J’ai subi plusieurs mois de dépression, et une lente décadence aussi… Dans les premiers temps, je pensais être assez fort pour surmonter ça, mais petit à petit la motivation a fui sans la moindre envie de retourner sur les chemins. Je revivais sans cesse plusieurs scènes : les lampes, le parcours mal balisé, l’énervement, l’abandon… Je n’y arrivais plus. Je n’avais plus envie de courir, plus envie de faire du sport, de me dépenser, plus envie de voir personne. Je me suis juste laissé aller. Je me suis mis à boire trop, à fumer beaucoup, souvent dès 7 h du mat’. Des voluptes biologiques et bien plus si affinité…
Tout y est passé ! J’ai expérimenté la défonce comme pour me punir de ce que je n’avais pas réussi à accomplir, de manière aussi outrancière que j’avais pu m’entraîner.
Un matin d’avril (2023), j’ai pris mon vélo pour faire le point en allant à Amsterdam depuis chez moi, près de Zurich en Suisse. Il m’a fallu trois jours pour m’y rendre en remontant le Rhin, tout excité par de nouvelles perspectives et faire les 930 km reliant les deux villes. J’ai eu le temps de réfléchir sur ce que j’avais réalisé, sur qui j’étais et surtout sur comment je voyais la suite. Mais à ce moment-là, dans l’immédiat, dans quel coffee shop aller ! Ce qui était sûr, c’est que je ne voulais plus courir et encore moins refaire des compètes.
J’ai décidé d’arrêter les frais quelques semaines plus tard après une ultime remotivation restée vaine pour, dans un premier temps, m’enlever ce poids du « devoir de faire » qui me pesait. La charge mentale était trop lourde à ce moment précis. J’étais incapable physiquement, mais surtout psychologiquement, d’honorer mes engagements. Par respect aussi pour mes partenaires, pour les organisateurs des courses sur lesquelles j’étais engagé, comme le Lavaredo qui arrivait et l’UTMB, mais aussi et surtout pour ma femme, mes enfants, moi-même.
C’était difficile à vivre, car c’était la fin de quelques choses d’inachevé, mais le temps était venu aussi d’écrire un nouveau chapitre, de faire concrètement des choses de mes mains, ce qui m’importait beaucoup. J’ai alors commencé à faire du pain dans le village où j’habite et à coacher en trail et en triathlon. J’ai ainsi retrouvé un certain équilibre. Cela a stoppé ma chute.

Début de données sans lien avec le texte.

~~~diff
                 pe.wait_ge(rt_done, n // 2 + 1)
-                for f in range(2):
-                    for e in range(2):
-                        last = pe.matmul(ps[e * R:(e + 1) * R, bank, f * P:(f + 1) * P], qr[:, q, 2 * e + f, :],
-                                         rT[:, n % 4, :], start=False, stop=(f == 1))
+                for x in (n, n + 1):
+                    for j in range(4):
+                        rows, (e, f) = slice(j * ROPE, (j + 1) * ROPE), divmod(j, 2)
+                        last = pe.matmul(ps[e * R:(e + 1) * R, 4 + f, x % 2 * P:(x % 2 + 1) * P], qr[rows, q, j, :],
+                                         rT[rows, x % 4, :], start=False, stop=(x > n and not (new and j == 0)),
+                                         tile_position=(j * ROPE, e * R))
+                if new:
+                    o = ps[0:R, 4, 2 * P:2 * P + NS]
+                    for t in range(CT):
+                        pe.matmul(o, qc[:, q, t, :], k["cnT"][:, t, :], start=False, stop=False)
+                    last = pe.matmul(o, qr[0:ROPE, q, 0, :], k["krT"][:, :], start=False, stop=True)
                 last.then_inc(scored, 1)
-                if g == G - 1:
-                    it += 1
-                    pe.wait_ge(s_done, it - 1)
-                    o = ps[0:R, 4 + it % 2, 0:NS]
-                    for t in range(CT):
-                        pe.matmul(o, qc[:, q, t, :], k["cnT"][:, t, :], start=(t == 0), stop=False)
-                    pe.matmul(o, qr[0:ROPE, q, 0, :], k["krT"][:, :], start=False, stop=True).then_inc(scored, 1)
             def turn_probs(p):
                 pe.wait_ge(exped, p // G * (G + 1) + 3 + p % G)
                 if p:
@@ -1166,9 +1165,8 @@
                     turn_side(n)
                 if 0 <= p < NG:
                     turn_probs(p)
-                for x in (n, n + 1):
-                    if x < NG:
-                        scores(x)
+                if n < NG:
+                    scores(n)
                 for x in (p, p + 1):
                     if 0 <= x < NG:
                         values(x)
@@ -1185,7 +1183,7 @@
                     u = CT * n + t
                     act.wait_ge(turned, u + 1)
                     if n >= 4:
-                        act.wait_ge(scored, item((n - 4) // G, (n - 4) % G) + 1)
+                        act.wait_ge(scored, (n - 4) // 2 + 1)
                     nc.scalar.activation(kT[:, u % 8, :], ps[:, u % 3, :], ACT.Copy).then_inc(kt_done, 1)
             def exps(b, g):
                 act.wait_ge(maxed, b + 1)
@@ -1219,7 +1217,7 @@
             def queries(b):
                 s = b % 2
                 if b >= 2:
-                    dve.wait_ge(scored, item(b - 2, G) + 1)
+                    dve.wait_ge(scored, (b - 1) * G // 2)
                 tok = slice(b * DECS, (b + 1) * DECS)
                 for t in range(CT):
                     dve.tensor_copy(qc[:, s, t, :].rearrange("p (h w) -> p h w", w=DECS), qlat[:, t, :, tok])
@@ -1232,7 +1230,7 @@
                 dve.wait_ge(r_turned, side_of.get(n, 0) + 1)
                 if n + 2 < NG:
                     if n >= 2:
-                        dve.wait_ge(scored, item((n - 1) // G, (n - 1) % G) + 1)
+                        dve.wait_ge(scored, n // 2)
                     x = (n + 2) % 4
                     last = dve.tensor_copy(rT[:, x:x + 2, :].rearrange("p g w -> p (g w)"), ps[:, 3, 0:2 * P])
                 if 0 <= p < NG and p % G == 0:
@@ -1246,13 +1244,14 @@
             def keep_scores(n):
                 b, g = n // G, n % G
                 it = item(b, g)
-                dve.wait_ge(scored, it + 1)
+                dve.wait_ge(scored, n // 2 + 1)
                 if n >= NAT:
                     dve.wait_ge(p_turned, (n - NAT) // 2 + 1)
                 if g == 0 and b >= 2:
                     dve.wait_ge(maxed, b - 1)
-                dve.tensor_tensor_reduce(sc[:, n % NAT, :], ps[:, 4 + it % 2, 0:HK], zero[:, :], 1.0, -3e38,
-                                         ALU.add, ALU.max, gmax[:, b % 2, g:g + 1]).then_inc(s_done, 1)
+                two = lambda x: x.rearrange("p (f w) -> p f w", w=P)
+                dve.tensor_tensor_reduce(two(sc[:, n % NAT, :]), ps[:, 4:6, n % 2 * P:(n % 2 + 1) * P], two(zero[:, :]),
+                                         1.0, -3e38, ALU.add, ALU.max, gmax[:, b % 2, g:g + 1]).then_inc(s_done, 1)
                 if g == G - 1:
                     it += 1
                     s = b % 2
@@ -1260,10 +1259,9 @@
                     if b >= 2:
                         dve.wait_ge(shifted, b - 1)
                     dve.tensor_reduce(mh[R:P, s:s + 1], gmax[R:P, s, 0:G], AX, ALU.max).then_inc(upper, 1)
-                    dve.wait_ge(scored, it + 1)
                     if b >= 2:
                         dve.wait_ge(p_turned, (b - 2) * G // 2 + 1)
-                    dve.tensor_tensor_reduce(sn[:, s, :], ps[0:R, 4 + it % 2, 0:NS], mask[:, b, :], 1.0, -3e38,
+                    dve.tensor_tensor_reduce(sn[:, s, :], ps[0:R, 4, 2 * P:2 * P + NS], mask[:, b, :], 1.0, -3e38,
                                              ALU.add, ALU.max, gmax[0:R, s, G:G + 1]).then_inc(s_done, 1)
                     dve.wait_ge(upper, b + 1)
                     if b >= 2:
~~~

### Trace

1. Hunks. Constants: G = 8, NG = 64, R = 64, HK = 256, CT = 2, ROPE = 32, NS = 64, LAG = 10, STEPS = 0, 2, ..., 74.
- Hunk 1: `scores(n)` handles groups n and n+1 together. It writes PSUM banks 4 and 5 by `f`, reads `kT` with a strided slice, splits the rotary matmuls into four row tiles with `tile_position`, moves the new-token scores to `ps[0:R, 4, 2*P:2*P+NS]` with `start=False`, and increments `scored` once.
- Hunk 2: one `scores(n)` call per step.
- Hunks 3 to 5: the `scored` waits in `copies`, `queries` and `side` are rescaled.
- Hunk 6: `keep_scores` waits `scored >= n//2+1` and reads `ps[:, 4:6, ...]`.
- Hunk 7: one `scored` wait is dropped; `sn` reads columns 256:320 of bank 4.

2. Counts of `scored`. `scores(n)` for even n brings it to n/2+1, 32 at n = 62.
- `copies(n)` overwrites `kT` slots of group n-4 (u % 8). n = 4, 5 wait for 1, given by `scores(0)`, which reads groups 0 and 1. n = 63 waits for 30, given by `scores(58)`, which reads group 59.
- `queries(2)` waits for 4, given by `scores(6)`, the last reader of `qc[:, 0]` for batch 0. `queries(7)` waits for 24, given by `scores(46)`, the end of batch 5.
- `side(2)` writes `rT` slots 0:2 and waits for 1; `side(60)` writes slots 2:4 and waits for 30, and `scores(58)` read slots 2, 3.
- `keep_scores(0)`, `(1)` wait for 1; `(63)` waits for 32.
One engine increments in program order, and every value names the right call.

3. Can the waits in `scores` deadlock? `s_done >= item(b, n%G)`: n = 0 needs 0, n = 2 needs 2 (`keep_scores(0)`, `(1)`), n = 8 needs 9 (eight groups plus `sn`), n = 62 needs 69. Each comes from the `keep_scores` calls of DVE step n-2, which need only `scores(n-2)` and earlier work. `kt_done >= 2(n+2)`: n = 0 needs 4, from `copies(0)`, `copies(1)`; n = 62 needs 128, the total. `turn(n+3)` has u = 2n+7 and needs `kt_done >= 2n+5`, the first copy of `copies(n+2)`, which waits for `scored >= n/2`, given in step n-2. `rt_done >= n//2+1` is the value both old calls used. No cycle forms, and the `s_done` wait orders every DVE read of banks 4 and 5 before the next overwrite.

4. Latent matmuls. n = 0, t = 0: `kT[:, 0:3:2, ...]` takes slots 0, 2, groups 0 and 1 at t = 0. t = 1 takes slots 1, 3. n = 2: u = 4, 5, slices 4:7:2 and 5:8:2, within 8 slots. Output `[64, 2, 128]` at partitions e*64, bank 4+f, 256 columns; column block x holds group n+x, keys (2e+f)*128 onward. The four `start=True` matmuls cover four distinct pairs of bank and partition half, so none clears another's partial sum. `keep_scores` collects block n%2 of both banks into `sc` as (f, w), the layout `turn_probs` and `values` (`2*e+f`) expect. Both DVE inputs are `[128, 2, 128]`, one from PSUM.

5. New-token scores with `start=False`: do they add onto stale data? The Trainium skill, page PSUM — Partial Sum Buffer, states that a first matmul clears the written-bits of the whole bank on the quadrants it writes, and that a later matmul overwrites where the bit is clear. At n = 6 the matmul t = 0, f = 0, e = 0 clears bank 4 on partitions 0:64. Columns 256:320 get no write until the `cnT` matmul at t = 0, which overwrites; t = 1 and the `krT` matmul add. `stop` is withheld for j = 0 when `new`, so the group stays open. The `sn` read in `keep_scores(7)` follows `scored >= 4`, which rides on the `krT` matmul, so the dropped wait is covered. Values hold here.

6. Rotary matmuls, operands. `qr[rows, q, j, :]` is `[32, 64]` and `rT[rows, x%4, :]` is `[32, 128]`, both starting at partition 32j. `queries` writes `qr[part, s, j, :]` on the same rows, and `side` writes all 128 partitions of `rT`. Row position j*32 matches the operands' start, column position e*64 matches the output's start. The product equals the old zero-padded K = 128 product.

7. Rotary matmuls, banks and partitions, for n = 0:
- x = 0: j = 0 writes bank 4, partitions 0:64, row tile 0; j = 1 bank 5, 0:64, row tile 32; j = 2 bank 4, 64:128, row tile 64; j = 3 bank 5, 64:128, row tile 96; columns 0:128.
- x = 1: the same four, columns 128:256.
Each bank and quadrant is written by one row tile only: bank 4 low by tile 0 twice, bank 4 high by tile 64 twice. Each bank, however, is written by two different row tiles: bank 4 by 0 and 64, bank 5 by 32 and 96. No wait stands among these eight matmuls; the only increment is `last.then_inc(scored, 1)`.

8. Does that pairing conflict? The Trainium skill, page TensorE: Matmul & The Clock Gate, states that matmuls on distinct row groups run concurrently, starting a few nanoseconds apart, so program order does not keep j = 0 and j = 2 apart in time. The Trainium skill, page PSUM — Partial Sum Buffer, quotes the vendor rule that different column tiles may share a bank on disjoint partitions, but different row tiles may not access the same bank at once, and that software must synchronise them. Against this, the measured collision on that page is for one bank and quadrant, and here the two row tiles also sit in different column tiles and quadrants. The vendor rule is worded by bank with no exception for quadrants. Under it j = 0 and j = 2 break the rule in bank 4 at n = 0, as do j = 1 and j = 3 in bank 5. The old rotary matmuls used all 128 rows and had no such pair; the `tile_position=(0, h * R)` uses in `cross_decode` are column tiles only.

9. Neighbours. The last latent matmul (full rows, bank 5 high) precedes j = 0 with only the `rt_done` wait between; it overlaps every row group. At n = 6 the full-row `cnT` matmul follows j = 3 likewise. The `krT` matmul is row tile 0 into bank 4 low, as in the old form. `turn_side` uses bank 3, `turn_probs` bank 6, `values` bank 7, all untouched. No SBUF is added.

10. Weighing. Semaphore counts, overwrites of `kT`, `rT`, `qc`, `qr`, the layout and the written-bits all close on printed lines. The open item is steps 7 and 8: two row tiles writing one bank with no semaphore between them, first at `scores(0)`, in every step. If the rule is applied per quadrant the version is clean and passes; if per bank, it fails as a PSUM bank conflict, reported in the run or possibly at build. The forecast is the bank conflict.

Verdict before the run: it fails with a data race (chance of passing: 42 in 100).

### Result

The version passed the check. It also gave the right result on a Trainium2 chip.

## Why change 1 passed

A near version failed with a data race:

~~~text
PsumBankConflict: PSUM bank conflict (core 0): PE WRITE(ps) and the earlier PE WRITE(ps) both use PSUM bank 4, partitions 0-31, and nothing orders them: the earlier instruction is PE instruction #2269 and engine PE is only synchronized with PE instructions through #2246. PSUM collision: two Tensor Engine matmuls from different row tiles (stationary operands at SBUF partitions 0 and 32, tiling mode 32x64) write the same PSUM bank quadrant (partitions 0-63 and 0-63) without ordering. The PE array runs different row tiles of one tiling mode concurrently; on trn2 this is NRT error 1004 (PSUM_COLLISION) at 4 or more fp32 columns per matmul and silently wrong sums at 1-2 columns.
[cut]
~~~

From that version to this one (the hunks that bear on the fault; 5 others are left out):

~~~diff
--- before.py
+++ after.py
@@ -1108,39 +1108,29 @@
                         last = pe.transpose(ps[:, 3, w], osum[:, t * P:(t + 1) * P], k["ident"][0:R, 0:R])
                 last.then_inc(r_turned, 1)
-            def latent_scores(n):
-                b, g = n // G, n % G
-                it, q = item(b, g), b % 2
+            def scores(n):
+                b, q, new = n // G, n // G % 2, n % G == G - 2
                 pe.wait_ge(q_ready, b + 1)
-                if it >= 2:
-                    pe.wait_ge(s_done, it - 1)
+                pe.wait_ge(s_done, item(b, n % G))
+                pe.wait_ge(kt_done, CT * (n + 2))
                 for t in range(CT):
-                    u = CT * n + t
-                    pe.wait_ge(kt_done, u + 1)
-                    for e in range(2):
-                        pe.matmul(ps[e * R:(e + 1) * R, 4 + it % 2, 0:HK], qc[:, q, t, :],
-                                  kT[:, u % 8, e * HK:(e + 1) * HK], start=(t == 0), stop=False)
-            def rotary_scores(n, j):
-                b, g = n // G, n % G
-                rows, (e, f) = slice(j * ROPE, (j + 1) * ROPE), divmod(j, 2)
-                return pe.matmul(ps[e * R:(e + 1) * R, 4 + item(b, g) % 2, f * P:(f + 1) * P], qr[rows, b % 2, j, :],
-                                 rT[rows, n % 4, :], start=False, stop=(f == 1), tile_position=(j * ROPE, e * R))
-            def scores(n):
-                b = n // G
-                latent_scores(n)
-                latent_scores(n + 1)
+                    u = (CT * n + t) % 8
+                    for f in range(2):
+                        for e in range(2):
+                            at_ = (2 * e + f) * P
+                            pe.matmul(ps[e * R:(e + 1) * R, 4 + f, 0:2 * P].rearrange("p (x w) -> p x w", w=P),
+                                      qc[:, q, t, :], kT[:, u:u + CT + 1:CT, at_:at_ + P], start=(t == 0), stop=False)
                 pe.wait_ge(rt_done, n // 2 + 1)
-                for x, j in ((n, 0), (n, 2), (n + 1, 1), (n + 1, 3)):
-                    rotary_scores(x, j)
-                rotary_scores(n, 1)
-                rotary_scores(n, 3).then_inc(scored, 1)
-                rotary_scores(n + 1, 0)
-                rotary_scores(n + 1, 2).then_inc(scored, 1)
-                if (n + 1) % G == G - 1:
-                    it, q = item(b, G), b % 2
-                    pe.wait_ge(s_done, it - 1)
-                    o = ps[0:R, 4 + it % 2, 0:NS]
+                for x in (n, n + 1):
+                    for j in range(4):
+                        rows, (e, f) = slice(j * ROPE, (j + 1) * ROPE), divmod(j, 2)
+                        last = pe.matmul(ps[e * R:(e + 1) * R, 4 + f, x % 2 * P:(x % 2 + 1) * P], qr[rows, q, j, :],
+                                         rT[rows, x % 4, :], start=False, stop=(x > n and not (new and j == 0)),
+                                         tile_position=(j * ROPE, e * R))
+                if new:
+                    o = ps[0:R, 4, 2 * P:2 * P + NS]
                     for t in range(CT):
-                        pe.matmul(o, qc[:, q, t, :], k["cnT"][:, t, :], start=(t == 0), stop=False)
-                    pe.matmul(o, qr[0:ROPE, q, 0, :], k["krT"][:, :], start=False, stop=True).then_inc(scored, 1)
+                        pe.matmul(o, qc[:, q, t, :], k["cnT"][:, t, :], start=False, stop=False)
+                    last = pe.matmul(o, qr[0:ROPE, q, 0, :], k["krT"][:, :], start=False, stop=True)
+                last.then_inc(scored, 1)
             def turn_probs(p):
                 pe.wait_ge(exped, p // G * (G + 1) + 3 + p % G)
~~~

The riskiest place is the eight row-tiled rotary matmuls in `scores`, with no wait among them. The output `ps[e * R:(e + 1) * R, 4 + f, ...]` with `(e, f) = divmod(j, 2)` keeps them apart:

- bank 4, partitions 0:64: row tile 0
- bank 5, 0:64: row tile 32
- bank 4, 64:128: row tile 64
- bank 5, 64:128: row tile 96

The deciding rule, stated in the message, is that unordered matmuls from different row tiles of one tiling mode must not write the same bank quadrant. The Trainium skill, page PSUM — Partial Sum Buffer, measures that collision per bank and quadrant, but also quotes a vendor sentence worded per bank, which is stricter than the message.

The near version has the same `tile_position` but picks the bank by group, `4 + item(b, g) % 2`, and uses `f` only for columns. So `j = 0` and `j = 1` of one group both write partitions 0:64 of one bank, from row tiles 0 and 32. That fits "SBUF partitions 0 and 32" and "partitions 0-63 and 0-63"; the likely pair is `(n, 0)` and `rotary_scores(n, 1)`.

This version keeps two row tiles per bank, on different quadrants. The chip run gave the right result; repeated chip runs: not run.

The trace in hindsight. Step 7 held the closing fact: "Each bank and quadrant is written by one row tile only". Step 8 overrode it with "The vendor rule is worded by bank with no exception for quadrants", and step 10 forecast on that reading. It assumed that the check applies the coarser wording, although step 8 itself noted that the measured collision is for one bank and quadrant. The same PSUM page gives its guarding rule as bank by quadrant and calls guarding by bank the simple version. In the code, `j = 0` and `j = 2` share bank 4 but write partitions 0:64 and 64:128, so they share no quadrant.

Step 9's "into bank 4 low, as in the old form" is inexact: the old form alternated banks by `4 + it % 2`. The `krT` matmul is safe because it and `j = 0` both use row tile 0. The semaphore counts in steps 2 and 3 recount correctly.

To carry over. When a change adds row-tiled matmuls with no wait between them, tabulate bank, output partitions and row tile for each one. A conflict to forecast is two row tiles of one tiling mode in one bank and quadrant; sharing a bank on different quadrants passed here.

Pourtant, en ce début 2024, en guise de « bonne année », tu as publié un nouveau message, ponctué d’un émoji « fusée », intitulé en lettres capitales « BACK IN THE GAME ». Que s’est-il passé pour que tu te « revires de bord », comme on dit au Québec. Qu’est-ce que cela signifie, concrètement ? Tu es de retour à la compétition ? Dans le trail, le triathlon, le swimrun? Es-tu de retour au plus haut niveau ? Avec de l’ambition ? Et puis, évidemment, est-ce que c’est le retour de TON ambition : retourner chez toi à La Réunion pour tenter de gagner la Diagonale des fous ? Bref, à quoi faut-il s’attendre de ce David Hauss 2024 ?
Ce message de début d’année sur mon compte Insta, bien que court, est rempli d’optimisme, pour illustrer ma volonté d’aller de l’avant. Je suis motivé à enclencher de nouveau un processus d’entraînement régulier, car ma passion pour la course à pied est plus forte que tout. Entouré, soutenu par ma famille dans un lieu qui m’est cher où j’ai tout connu en triathlon. Partager, me dépenser sans compter, c’est ce que j’aime au final. J’aime ça, courir à fond sur une piste d’athlé ou caler une rando course sur des crêtes au coucher du soleil. Faire des courses sur la route, du cross, des tri, des swimruns ou des ultras me challengent. Alors dire que je suis de retour est un bien grand mot, car je suis loin de mon niveau et je reviens de loin, mais c’est une première victoire que d’être « dans le game » de nouveau, à l’entraînement, à tenter de me bonifier avec l’âge.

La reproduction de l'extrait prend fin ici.